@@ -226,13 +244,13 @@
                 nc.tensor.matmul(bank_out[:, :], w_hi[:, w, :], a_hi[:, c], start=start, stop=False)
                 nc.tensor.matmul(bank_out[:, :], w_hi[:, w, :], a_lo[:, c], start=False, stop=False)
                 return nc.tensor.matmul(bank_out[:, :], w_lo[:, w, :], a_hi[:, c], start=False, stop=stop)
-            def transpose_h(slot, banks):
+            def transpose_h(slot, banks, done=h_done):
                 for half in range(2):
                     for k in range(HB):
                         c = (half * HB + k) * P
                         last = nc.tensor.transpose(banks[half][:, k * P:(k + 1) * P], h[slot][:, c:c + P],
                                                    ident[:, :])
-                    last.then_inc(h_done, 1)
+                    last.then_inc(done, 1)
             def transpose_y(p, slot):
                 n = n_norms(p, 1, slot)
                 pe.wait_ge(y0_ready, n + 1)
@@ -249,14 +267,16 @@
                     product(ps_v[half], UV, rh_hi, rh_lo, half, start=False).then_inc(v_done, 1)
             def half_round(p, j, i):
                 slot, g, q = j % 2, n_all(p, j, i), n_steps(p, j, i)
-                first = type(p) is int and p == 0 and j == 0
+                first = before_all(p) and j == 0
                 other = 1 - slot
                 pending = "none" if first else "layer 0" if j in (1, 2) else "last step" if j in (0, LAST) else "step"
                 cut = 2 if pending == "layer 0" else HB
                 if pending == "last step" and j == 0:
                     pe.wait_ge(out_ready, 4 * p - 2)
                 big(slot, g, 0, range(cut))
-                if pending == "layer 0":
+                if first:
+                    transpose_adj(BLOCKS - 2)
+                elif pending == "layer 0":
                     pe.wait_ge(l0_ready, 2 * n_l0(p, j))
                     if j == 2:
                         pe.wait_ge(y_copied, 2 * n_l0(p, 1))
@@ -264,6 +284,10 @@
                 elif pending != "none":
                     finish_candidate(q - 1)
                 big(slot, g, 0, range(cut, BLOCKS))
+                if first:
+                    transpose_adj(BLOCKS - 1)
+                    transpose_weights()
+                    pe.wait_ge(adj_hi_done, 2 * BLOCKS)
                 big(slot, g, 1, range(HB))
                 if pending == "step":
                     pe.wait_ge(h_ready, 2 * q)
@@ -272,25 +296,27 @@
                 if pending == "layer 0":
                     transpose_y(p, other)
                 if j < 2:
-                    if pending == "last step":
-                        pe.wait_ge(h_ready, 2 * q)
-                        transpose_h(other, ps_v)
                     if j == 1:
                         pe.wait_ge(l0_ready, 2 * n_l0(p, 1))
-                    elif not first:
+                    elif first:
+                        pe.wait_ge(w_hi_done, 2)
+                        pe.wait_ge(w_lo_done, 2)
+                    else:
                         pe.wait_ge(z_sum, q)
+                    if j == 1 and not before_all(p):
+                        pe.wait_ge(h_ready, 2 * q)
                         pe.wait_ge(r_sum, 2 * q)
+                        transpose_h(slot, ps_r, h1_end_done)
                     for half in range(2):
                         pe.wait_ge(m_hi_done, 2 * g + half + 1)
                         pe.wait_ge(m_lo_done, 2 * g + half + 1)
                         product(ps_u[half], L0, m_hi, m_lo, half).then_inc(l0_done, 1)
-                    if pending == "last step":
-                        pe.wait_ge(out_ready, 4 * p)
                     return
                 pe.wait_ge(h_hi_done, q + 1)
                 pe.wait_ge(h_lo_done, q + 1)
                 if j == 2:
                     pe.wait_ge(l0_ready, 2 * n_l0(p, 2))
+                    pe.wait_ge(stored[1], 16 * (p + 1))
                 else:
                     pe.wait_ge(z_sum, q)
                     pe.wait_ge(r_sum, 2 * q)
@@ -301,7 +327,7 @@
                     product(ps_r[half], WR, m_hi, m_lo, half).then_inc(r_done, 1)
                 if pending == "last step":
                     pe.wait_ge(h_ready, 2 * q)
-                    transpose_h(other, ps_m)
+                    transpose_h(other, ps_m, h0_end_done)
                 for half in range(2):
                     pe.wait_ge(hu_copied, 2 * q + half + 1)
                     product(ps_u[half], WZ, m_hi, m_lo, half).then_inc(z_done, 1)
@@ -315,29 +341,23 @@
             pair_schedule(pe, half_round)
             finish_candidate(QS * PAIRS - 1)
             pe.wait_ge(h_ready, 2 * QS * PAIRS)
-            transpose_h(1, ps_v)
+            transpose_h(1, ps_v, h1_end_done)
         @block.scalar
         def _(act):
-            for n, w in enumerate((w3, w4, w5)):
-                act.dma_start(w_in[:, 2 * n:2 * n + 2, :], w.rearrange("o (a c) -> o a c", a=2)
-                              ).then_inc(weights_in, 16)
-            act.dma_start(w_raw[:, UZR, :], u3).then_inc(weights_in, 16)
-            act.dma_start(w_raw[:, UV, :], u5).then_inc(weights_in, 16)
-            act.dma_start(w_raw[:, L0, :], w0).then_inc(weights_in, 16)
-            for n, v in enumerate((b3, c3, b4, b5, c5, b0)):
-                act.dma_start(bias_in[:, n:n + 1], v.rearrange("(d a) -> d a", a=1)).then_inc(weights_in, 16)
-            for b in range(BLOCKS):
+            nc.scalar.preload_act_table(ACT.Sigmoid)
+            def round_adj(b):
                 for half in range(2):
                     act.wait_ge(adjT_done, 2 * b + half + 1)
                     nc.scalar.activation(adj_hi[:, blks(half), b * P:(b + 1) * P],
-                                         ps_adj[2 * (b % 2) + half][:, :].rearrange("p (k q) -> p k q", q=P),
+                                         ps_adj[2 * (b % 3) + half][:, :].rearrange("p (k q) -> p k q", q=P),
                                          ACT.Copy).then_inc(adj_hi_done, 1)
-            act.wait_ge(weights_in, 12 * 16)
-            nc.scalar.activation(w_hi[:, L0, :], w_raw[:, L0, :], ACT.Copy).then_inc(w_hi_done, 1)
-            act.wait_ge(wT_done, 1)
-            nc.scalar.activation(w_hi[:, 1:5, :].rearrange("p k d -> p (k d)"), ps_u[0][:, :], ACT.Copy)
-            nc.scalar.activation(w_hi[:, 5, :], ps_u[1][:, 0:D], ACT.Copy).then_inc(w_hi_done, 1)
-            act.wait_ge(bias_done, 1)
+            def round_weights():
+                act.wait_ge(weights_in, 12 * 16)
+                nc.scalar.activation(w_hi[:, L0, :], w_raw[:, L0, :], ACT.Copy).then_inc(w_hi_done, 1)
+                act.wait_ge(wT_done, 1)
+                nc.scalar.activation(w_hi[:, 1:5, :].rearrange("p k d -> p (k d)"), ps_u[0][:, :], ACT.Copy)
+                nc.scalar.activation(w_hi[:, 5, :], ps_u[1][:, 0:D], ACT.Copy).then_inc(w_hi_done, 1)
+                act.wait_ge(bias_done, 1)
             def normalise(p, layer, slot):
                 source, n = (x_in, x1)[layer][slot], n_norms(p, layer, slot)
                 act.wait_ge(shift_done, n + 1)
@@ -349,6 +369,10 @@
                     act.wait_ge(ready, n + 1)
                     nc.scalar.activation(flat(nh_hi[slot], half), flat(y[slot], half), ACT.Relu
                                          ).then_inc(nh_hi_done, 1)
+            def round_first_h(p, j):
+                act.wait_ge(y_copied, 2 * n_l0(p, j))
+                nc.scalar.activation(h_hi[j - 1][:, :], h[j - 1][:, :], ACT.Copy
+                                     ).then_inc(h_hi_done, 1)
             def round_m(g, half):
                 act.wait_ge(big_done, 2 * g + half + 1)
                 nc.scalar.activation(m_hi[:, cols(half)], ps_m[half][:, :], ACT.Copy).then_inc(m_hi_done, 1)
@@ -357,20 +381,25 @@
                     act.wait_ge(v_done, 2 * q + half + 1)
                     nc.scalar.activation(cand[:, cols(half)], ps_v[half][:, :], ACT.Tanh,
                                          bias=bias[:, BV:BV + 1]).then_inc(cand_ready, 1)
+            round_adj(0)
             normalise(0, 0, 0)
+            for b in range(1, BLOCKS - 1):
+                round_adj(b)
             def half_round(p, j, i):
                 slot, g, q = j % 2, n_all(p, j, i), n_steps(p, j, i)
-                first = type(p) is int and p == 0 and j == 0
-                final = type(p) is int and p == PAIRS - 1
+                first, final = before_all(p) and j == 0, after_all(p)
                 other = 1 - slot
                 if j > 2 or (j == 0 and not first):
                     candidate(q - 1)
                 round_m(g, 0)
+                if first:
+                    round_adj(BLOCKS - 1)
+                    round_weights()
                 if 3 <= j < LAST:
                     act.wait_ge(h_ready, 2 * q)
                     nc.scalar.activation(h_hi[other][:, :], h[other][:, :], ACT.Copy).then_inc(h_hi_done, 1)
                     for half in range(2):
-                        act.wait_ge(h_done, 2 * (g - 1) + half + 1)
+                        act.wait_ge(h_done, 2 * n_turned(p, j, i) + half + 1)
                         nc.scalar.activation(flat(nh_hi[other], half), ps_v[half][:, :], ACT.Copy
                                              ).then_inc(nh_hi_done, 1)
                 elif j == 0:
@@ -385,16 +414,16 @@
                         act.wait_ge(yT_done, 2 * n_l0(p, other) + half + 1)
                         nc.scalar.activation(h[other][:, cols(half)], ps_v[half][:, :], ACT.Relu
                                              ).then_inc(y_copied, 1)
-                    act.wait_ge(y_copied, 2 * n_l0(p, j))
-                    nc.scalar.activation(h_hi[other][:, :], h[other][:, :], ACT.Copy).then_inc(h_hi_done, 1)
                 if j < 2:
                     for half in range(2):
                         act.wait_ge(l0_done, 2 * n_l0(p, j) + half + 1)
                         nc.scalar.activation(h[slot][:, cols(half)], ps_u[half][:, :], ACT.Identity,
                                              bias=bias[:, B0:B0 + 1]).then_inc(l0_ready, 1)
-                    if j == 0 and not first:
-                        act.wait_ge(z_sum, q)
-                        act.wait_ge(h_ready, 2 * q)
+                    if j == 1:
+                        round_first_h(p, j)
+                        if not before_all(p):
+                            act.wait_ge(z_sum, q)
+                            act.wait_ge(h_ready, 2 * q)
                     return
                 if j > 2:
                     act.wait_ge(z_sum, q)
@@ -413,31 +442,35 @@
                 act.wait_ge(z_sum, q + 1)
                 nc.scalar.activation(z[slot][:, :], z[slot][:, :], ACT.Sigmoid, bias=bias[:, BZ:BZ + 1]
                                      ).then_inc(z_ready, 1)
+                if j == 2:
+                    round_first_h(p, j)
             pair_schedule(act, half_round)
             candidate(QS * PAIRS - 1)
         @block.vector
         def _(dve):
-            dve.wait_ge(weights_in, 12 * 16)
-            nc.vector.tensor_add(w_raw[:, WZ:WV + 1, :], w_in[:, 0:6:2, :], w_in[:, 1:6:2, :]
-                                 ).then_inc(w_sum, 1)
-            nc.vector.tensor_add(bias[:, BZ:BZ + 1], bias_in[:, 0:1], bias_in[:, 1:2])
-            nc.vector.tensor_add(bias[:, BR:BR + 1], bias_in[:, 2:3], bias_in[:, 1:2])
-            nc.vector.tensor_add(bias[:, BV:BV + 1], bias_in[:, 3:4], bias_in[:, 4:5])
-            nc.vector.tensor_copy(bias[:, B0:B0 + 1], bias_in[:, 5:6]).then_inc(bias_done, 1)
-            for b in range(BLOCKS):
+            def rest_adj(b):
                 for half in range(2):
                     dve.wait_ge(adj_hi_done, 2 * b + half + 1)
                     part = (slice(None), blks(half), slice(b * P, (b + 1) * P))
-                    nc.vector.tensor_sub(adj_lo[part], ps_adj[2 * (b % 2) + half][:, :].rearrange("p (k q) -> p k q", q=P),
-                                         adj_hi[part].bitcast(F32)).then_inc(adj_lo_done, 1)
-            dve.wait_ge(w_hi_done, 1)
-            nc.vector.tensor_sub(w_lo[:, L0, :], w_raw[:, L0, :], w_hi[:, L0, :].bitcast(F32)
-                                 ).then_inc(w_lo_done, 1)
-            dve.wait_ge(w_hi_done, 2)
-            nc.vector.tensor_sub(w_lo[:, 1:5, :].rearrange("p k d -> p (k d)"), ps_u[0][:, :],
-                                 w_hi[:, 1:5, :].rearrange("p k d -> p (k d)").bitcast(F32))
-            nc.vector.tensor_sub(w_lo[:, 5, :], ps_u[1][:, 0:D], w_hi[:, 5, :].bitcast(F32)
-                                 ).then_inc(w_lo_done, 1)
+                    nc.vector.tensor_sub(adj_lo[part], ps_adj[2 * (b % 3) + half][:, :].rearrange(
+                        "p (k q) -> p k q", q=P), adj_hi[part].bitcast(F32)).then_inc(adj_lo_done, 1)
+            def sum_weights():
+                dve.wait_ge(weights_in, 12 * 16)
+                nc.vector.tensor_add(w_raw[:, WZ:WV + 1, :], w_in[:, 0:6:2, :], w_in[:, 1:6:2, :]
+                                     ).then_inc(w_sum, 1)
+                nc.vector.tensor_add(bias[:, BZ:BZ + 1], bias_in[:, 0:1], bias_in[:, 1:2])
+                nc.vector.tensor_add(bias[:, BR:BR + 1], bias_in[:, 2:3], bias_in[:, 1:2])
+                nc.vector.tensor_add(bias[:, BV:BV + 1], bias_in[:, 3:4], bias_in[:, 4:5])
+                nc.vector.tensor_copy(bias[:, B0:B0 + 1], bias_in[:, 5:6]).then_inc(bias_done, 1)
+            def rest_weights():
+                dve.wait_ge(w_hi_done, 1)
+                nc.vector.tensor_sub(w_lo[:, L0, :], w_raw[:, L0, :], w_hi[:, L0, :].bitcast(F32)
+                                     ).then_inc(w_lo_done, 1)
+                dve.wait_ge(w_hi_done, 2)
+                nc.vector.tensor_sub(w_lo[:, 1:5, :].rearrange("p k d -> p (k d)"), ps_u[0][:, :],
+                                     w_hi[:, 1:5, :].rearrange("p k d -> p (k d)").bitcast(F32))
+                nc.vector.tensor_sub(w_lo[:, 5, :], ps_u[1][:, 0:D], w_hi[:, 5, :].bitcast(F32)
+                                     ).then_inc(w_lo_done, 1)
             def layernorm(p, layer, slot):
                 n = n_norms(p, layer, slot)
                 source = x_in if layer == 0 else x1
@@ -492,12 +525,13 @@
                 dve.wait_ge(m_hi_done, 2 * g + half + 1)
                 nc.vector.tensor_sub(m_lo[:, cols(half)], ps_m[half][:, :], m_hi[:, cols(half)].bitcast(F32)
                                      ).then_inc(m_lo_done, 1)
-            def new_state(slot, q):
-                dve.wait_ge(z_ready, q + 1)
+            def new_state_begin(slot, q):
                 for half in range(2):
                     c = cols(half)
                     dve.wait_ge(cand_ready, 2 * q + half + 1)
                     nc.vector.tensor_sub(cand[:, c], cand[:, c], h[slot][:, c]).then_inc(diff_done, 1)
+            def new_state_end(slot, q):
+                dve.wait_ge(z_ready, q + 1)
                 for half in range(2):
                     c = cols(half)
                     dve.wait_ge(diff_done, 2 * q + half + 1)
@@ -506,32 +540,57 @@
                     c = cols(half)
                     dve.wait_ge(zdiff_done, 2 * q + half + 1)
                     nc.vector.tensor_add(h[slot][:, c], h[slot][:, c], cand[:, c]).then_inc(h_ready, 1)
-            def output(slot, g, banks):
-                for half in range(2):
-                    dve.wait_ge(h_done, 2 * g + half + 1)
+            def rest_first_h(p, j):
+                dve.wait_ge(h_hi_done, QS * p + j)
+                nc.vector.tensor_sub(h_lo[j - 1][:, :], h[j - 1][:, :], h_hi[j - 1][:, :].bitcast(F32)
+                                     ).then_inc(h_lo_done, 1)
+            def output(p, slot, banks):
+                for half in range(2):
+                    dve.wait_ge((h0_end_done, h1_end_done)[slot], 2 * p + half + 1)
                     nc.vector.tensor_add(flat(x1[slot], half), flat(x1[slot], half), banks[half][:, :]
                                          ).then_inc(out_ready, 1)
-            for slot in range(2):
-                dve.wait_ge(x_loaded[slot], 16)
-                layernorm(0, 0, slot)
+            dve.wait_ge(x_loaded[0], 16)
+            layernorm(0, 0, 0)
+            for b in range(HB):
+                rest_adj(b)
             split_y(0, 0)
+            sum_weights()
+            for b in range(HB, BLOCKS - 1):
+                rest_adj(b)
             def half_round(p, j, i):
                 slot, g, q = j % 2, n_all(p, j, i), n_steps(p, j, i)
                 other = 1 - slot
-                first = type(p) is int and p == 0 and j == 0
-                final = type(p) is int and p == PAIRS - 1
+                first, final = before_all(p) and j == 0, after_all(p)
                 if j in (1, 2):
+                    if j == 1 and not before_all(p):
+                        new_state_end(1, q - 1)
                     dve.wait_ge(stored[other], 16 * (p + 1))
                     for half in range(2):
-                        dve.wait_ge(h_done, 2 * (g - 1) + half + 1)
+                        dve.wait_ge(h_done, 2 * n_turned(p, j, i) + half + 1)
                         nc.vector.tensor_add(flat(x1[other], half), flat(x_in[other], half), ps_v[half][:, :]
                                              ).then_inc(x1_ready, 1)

Required action:
Your task is to set down only the lines that run from the opening of the listing to the line with "last = nc.tensor.transpose(banks[half][:, k", both ends included, each unchanged.

Result for this exercise:
@@ -226,13 +244,13 @@
                 nc.tensor.matmul(bank_out[:, :], w_hi[:, w, :], a_hi[:, c], start=start, stop=False)
                 nc.tensor.matmul(bank_out[:, :], w_hi[:, w, :], a_lo[:, c], start=False, stop=False)
                 return nc.tensor.matmul(bank_out[:, :], w_lo[:, w, :], a_hi[:, c], start=False, stop=stop)
-            def transpose_h(slot, banks):
+            def transpose_h(slot, banks, done=h_done):
                 for half in range(2):
                     for k in range(HB):
                         c = (half * HB + k) * P
                         last = nc.tensor.transpose(banks[half][:, k * P:(k + 1) * P], h[slot][:, c:c + P],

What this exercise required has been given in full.